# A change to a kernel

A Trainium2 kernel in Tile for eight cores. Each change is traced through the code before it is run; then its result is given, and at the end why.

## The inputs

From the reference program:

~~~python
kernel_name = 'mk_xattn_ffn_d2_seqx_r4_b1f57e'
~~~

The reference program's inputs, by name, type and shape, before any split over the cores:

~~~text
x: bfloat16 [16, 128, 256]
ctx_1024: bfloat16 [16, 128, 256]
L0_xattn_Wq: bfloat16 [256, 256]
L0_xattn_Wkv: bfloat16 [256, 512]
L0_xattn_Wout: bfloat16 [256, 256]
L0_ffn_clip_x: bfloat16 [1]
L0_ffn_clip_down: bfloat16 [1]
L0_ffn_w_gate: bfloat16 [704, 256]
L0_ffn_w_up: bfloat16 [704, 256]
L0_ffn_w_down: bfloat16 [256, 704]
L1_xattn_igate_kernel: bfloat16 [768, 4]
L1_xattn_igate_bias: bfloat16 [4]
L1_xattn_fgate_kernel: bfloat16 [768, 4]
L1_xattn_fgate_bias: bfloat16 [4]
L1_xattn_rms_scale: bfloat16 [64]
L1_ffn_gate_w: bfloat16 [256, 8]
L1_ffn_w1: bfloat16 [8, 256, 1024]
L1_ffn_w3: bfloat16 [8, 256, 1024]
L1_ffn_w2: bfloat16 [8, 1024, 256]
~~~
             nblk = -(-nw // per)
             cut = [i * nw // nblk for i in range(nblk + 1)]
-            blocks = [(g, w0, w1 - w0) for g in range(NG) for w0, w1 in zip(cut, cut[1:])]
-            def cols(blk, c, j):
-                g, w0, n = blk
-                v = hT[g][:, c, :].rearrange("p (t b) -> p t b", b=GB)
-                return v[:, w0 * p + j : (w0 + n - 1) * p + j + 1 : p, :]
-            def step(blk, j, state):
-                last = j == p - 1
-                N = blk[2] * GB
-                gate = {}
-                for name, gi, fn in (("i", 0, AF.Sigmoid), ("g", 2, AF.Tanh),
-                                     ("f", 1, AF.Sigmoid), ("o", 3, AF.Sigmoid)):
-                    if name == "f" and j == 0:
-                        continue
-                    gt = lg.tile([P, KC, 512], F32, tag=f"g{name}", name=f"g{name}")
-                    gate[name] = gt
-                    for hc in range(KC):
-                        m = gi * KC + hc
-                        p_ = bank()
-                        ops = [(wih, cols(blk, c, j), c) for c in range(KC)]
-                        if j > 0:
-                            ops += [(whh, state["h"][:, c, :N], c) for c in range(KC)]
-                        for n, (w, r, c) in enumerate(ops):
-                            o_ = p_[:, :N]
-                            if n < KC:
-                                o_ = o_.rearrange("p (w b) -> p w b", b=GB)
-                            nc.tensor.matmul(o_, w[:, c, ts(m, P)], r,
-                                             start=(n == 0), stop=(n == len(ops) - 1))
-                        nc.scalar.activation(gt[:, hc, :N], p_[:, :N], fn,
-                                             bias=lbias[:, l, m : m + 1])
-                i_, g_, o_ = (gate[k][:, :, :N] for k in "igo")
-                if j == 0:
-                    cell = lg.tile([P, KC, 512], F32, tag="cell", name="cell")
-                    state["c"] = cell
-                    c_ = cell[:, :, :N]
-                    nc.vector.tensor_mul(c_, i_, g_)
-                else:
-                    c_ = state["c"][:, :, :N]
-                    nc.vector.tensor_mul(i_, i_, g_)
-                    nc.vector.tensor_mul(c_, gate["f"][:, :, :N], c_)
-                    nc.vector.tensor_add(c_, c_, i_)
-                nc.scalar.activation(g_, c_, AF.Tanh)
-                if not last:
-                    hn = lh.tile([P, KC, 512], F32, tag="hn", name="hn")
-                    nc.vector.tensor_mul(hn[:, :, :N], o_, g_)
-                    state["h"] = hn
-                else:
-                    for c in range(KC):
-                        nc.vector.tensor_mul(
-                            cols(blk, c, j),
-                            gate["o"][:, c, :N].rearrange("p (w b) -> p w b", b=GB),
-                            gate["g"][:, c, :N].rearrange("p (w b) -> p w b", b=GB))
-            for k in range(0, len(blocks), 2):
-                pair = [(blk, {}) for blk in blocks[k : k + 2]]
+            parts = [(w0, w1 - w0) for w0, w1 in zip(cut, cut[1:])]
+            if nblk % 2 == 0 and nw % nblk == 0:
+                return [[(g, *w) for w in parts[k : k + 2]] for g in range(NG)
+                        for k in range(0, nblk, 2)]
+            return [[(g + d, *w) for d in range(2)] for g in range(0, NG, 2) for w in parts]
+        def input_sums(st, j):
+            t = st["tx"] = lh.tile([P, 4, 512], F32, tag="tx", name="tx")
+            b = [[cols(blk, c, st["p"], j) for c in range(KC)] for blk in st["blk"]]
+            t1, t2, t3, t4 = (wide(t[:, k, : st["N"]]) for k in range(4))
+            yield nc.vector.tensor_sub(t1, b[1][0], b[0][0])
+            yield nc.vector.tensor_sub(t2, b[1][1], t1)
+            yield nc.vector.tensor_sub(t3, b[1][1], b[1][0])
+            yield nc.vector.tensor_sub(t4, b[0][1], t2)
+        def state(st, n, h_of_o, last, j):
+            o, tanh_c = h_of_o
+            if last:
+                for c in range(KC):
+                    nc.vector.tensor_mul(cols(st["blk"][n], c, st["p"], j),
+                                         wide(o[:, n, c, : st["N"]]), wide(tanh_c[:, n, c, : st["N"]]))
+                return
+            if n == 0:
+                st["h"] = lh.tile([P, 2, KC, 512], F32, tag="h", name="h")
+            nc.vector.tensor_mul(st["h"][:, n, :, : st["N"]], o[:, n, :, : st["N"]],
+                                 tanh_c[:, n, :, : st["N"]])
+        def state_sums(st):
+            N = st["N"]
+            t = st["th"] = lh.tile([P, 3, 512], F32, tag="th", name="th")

* _INSTRUCTIONS FOR THE TASK_: All entries are to be reproduced verbatim, with none omitted.

* _OUTPUT BELOW_:
# A change to a kernel

A Trainium2 kernel in Tile for eight cores. Each change is traced through the code before it is run; then its result is given, and at the end why.

## The inputs

From the reference program:

~~~python
kernel_name = 'mk_xattn_ffn_d2_seqx_r4_b1f57e'
~~~

The reference program's inputs, by name, type and shape, before any split over the cores:

~~~text
x: bfloat16 [16, 128, 256]
ctx_1024: bfloat16 [16, 128, 256]
L0_xattn_Wq: bfloat16 [256, 256]
L0_xattn_Wkv: bfloat16 [256, 512]
L0_xattn_Wout: bfloat16 [256, 256]
L0_ffn_clip_x: bfloat16 [1]
L0_ffn_clip_down: bfloat16 [1]
L0_ffn_w_gate: bfloat16 [704, 256]
L0_ffn_w_up: bfloat16 [704, 256]
L0_ffn_w_down: bfloat16 [256, 704]
L1_xattn_igate_kernel: bfloat16 [768, 4]
L1_xattn_igate_bias: bfloat16 [4]
L1_xattn_fgate_kernel: bfloat16 [768, 4]
L1_xattn_fgate_bias: bfloat16 [4]
L1_xattn_rms_scale: bfloat16 [64]
L1_ffn_gate_w: bfloat16 [256, 8]
L1_ffn_w1: bfloat16 [8, 256, 1024]
L1_ffn_w3: bfloat16 [8, 256, 1024]
L1_ffn_w2: bfloat16 [8, 1024, 256]
~~~
             nblk = -(-nw // per)
             cut = [i * nw // nblk for i in range(nblk + 1)]
-            blocks = [(g, w0, w1 - w0) for g in range(NG) for w0, w1 in zip(cut, cut[1:])]
-            def cols(blk, c, j):
-                g, w0, n = blk
-                v = hT[g][:, c, :].rearrange("p (t b) -> p t b", b=GB)
-                return v[:, w0 * p + j : (w0 + n - 1) * p + j + 1 : p, :]
-            def step(blk, j, state):
-                last = j == p - 1
-                N = blk[2] * GB
-                gate = {}
-                for name, gi, fn in (("i", 0, AF.Sigmoid), ("g", 2, AF.Tanh),
-                                     ("f", 1, AF.Sigmoid), ("o", 3, AF.Sigmoid)):
-                    if name == "f" and j == 0:
-                        continue
-                    gt = lg.tile([P, KC, 512], F32, tag=f"g{name}", name=f"g{name}")
-                    gate[name] = gt
-                    for hc in range(KC):
-                        m = gi * KC + hc
-                        p_ = bank()
-                        ops = [(wih, cols(blk, c, j), c) for c in range(KC)]
-                        if j > 0:
-                            ops += [(whh, state["h"][:, c, :N], c) for c in range(KC)]
-                        for n, (w, r, c) in enumerate(ops):
-                            o_ = p_[:, :N]
-                            if n < KC:
-                                o_ = o_.rearrange("p (w b) -> p w b", b=GB)
-                            nc.tensor.matmul(o_, w[:, c, ts(m, P)], r,
-                                             start=(n == 0), stop=(n == len(ops) - 1))
-                        nc.scalar.activation(gt[:, hc, :N], p_[:, :N], fn,
-                                             bias=lbias[:, l, m : m + 1])
-                i_, g_, o_ = (gate[k][:, :, :N] for k in "igo")
-                if j == 0:
-                    cell = lg.tile([P, KC, 512], F32, tag="cell", name="cell")
-                    state["c"] = cell
-                    c_ = cell[:, :, :N]
-                    nc.vector.tensor_mul(c_, i_, g_)
-                else:
-                    c_ = state["c"][:, :, :N]
-                    nc.vector.tensor_mul(i_, i_, g_)
-                    nc.vector.tensor_mul(c_, gate["f"][:, :, :N], c_)
-                    nc.vector.tensor_add(c_, c_, i_)
-                nc.scalar.activation(g_, c_, AF.Tanh)
-                if not last:
-                    hn = lh.tile([P, KC, 512], F32, tag="hn", name="hn")
-                    nc.vector.tensor_mul(hn[:, :, :N], o_, g_)
-                    state["h"] = hn
-                else:
-                    for c in range(KC):
-                        nc.vector.tensor_mul(
-                            cols(blk, c, j),
-                            gate["o"][:, c, :N].rearrange("p (w b) -> p w b", b=GB),
-                            gate["g"][:, c, :N].rearrange("p (w b) -> p w b", b=GB))
-            for k in range(0, len(blocks), 2):
-                pair = [(blk, {}) for blk in blocks[k : k + 2]]
+            parts = [(w0, w1 - w0) for w0, w1 in zip(cut, cut[1:])]
+            if nblk % 2 == 0 and nw % nblk == 0:
+                return [[(g, *w) for w in parts[k : k + 2]] for g in range(NG)
+                        for k in range(0, nblk, 2)]
+            return [[(g + d, *w) for d in range(2)] for g in range(0, NG, 2) for w in parts]
+        def input_sums(st, j):
+            t = st["tx"] = lh.tile([P, 4, 512], F32, tag="tx", name="tx")
+            b = [[cols(blk, c, st["p"], j) for c in range(KC)] for blk in st["blk"]]
+            t1, t2, t3, t4 = (wide(t[:, k, : st["N"]]) for k in range(4))
+            yield nc.vector.tensor_sub(t1, b[1][0], b[0][0])
+            yield nc.vector.tensor_sub(t2, b[1][1], t1)
+            yield nc.vector.tensor_sub(t3, b[1][1], b[1][0])
+            yield nc.vector.tensor_sub(t4, b[0][1], t2)
+        def state(st, n, h_of_o, last, j):
+            o, tanh_c = h_of_o
+            if last:
+                for c in range(KC):
+                    nc.vector.tensor_mul(cols(st["blk"][n], c, st["p"], j),
+                                         wide(o[:, n, c, : st["N"]]), wide(tanh_c[:, n, c, : st["N"]]))
+                return
+            if n == 0:
+                st["h"] = lh.tile([P, 2, KC, 512], F32, tag="h", name="h")
+            nc.vector.tensor_mul(st["h"][:, n, :, : st["N"]], o[:, n, :, : st["N"]],
+                                 tanh_c[:, n, :, : st["N"]])
+        def state_sums(st):
+            N = st["N"]
+            t = st["th"] = lh.tile([P, 3, 512], F32, tag="th", name="th")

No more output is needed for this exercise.